Agree with others, have a plan for the next time he is bullish. I presume you don't report to him nor that he is more senior to you. Next time he asks you to organise a meeting I would simply say, I think you'll find it's your turn to set this one, considering I've organised this last few. This is when I am available. Be assertive but reasonable (and make sure what you say is accurate).

If he doesn't give full information, reply asking for clarity on x and x.

I have worked with various bullies, generally it is because they feel threatened by competence/their job etc. My strategy has always been to work harder and be more competent, the situation always got worse but every time in the end I came out on top. They only make themselves look bad.

redrollers · 26/01/2011 10:48

yes, it's project work and I work with him.
The only seniority he has is that he is permanent, and I am contracting, which I think is a bit of a grey area.
the whole project has had no direction, no guidance, it's very frustrating.

I have been very calm and precise with my answers.
I think I annoy him, even when I make polite chitchat he seems to be confrontational!

OP posts:
northangerabbey · 26/01/2011 10:53

I think I'd initially take it up with the project manager, one of whose roles it is to ensure that the team is working effectively.

taintedpaint · 26/01/2011 11:04

He sounds horrible, arrogant and picky. Yuck.
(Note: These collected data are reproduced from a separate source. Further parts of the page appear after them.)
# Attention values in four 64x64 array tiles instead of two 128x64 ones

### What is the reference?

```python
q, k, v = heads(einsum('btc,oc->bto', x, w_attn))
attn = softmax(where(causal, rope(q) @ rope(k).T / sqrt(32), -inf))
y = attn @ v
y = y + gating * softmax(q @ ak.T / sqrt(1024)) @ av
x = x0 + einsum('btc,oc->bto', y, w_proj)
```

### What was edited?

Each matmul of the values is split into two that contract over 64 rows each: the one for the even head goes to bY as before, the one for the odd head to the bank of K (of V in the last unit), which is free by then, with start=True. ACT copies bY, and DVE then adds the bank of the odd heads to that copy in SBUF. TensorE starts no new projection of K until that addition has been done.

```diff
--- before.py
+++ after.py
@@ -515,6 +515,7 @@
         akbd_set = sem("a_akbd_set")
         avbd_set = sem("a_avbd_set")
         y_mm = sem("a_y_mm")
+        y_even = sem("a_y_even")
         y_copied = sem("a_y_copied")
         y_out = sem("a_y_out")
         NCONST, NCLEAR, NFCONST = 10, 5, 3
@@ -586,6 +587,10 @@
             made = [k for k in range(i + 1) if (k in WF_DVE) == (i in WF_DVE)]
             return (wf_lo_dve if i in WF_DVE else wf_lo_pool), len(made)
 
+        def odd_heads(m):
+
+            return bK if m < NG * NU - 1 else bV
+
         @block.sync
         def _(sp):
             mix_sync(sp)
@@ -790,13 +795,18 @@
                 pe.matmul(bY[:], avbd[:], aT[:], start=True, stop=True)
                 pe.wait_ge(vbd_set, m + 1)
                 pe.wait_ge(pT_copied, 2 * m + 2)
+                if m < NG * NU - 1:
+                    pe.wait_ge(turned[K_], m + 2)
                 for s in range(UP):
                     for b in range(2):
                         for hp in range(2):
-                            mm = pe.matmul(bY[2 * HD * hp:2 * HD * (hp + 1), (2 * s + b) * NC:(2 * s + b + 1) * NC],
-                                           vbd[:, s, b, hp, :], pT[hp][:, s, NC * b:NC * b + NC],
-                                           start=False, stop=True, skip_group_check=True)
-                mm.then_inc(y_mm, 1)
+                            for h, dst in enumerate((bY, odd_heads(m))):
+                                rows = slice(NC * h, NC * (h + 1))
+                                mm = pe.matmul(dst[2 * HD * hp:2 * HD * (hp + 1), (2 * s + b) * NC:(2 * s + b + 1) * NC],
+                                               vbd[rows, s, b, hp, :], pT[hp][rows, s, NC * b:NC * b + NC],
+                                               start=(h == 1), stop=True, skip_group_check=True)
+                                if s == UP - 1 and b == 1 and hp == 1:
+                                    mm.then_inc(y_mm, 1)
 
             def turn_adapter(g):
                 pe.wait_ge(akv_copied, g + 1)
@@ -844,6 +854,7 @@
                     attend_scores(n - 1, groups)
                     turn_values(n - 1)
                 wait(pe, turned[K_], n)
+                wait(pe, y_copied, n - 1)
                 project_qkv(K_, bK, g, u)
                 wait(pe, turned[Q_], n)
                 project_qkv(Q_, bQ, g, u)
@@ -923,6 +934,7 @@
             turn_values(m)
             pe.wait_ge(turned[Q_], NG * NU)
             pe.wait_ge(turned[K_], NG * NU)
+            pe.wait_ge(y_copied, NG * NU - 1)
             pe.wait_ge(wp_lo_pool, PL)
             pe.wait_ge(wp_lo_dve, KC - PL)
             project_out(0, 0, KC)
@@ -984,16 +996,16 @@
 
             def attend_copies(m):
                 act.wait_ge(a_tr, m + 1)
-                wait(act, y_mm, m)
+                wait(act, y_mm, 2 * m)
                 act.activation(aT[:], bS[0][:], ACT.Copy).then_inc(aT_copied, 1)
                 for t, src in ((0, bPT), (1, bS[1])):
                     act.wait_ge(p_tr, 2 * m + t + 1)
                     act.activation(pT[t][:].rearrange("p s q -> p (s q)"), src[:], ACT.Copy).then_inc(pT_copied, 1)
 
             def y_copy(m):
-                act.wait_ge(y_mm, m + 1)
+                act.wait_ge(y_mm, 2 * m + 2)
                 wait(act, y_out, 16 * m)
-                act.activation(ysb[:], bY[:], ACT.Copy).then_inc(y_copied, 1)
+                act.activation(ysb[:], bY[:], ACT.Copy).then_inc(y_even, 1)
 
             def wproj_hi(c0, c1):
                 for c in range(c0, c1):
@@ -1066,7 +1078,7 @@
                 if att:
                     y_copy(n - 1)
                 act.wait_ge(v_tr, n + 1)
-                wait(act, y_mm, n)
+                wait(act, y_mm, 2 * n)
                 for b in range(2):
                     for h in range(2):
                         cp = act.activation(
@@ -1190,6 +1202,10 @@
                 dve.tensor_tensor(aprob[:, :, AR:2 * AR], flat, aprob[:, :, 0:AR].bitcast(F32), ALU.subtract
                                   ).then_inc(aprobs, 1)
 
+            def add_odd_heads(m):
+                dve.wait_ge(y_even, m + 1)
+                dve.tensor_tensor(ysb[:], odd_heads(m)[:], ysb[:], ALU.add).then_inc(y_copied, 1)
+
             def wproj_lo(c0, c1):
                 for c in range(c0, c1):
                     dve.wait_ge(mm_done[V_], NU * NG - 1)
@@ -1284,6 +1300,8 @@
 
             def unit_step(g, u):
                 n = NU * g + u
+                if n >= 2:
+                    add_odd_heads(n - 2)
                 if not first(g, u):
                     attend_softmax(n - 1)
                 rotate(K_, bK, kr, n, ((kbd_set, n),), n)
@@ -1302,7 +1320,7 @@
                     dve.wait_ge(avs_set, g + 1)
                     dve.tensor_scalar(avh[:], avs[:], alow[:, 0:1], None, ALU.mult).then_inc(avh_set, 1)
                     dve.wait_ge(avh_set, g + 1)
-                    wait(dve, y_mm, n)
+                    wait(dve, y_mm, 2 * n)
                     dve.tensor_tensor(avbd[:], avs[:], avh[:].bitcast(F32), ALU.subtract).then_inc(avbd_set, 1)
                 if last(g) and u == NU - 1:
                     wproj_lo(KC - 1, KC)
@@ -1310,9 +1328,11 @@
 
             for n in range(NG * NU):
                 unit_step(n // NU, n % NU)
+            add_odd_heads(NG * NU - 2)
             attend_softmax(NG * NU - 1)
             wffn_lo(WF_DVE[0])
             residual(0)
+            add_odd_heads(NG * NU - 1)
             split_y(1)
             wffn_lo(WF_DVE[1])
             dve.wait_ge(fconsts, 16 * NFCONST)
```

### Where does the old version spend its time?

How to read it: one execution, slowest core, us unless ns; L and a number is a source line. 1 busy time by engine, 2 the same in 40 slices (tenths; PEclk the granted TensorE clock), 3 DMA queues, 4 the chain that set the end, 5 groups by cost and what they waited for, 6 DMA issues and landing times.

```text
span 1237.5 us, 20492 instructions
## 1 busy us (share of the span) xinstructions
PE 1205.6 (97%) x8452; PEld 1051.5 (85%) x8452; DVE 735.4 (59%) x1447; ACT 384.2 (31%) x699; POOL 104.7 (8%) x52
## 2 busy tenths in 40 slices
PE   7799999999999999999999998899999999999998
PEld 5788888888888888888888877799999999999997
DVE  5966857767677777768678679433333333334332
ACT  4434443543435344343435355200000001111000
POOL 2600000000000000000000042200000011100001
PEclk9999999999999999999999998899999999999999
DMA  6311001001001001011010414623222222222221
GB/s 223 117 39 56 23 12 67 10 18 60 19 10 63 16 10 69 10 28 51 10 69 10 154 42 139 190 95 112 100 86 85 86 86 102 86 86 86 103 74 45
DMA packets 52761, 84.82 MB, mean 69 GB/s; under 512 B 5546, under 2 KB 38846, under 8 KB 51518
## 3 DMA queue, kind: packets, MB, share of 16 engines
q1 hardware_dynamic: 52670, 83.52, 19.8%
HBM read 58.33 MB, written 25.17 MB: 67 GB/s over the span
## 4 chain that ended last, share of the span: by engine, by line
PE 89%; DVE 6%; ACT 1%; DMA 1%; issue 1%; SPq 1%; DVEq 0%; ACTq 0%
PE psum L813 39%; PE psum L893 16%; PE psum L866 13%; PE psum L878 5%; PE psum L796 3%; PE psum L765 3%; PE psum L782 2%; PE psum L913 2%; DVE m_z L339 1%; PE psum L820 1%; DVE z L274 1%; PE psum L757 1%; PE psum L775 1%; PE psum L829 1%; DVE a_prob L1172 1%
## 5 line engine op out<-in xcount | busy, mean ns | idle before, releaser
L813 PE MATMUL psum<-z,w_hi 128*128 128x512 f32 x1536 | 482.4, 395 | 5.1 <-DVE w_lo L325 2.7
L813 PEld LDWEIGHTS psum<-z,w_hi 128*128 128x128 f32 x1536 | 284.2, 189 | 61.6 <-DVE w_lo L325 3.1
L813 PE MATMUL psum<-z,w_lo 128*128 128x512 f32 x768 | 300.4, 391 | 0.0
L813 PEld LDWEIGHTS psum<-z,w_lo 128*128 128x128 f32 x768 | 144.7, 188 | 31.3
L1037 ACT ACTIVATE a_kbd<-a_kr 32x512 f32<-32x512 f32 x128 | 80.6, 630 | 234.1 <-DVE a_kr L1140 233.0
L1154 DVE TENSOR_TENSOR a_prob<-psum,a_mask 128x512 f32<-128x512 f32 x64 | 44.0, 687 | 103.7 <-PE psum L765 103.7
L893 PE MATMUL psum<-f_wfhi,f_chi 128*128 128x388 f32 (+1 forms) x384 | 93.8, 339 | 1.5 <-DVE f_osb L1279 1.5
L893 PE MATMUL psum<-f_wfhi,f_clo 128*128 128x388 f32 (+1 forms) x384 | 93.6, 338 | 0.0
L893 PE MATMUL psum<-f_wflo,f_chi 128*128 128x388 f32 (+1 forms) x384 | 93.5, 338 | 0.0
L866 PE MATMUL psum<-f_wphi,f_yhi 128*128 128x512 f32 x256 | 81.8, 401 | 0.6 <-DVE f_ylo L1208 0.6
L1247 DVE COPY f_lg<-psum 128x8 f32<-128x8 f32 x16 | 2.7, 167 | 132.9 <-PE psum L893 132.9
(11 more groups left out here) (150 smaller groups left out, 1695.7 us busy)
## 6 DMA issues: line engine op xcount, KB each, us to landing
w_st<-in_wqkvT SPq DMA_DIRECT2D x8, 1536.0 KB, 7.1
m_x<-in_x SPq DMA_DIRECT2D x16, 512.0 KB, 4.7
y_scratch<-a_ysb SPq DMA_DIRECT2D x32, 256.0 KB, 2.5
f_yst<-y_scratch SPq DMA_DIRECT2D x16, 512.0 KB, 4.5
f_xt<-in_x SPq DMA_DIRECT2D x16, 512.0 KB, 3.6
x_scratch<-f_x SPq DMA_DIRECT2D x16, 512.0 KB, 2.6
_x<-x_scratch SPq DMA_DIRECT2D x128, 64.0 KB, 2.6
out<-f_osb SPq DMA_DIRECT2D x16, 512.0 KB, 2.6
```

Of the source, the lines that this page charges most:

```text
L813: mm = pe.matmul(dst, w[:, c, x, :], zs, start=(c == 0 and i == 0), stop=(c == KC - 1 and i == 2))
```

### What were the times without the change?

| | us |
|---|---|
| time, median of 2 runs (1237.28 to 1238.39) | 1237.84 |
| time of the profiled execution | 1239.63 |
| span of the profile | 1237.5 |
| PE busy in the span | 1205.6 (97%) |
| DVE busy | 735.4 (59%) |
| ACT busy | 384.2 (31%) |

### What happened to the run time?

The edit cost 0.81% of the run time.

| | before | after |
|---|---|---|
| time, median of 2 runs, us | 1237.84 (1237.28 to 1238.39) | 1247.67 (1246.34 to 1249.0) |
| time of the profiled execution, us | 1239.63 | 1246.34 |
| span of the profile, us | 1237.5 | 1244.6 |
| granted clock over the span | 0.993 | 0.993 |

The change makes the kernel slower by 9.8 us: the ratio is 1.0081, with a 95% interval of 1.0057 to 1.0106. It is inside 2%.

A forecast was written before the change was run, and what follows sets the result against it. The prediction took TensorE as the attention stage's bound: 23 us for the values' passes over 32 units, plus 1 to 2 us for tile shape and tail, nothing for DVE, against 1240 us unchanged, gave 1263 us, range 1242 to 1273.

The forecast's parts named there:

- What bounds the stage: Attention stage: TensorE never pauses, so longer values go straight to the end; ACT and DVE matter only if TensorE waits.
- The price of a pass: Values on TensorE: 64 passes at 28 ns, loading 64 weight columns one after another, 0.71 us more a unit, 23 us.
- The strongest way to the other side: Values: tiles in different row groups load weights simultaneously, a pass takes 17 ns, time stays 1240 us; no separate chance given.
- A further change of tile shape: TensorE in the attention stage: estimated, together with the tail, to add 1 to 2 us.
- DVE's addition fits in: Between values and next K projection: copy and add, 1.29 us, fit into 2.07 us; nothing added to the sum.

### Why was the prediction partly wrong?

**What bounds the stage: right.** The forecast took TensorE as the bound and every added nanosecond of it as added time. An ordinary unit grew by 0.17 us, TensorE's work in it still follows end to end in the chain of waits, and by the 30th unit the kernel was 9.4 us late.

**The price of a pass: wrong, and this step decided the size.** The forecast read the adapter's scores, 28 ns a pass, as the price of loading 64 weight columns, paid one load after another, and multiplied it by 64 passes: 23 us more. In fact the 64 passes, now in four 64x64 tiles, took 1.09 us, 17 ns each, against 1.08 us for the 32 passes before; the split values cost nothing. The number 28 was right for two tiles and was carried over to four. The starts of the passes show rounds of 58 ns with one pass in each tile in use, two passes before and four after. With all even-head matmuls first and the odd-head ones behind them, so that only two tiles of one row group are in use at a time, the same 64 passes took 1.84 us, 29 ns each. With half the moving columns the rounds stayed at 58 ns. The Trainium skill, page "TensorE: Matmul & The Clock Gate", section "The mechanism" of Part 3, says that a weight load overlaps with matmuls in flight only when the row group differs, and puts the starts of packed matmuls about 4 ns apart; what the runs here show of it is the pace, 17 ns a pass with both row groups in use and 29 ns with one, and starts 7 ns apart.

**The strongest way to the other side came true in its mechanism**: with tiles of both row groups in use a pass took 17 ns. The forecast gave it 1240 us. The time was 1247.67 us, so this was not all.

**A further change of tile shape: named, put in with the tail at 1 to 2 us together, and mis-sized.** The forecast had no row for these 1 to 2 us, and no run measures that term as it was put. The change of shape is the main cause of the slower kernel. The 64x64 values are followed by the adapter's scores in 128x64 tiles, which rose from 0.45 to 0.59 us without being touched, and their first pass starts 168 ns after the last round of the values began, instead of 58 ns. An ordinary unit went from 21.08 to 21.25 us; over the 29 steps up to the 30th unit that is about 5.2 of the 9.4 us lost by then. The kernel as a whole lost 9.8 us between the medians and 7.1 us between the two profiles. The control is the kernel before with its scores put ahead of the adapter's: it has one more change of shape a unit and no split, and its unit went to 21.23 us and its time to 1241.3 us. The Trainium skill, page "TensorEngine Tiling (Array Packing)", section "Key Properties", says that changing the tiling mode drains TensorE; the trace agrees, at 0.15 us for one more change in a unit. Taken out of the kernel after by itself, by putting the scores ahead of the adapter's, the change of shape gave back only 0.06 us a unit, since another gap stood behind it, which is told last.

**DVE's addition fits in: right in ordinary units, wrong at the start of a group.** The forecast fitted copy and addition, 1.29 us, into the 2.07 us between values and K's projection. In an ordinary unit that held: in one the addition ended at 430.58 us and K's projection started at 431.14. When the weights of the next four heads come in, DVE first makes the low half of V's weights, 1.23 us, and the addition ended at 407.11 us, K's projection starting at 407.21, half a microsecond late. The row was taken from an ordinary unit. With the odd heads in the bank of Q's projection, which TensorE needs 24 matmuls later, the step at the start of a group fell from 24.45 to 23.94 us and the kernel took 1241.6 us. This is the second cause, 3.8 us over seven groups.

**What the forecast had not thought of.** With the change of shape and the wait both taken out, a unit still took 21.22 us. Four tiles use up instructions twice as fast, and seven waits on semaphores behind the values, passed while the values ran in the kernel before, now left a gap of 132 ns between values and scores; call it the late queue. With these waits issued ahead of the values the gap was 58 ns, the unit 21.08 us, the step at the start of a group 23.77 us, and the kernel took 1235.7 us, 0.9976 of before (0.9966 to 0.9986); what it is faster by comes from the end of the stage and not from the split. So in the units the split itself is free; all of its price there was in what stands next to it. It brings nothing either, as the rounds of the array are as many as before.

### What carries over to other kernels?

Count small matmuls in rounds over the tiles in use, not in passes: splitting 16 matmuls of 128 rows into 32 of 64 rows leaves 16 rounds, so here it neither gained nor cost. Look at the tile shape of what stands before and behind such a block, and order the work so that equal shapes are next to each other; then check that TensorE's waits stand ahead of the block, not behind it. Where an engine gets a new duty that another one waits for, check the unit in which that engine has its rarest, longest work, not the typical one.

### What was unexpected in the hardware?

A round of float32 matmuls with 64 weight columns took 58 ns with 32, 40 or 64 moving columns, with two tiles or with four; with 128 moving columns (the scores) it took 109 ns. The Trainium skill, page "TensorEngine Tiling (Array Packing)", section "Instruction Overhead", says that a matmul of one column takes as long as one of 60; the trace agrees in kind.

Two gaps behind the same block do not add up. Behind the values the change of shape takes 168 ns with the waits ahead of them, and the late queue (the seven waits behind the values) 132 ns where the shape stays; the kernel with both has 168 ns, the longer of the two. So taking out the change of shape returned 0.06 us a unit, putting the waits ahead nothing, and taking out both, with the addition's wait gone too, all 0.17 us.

As for solving things, I would initially approach someone in a senior position to both of you. You don't need to make it into a big deal straight away, you just need to be clear on what the issues are. This would be a good way to gauge a reaction on how he is with other people.

That might well be enough to change things, but if it isn't, you could try confronting him directly, calmly telling (not asking) him that the way he speaks to you is noticed and not appreciated. You might want to subtley (but not so subtley that he doesn't 'get it') point out that he is not senior to you and therefore has no grounds to check your work or monitor your professional performance. Tell him you would like to be able to co-exist in the workspace with him and that you are looking forward to things changing for the better. Don't give him a chance to argue back, dictate his past behaviours rather than debate them with him.

Good luck.

TastesLikePanda · 26/01/2011 11:09

Another vote for talking to your line manager here - remember that is what they are for and they will have had training in dealing with different personality types.
You can do it under the guise of seeking clarity for your different roles if you don't want to sound like you are just complaining - not that you are, he sounds like a twat but sometimes you have to cover your own arse first...

redrollers · 26/01/2011 11:39

the line manager's a bit useless as well.
They are the reason there is no structure in my opinion!!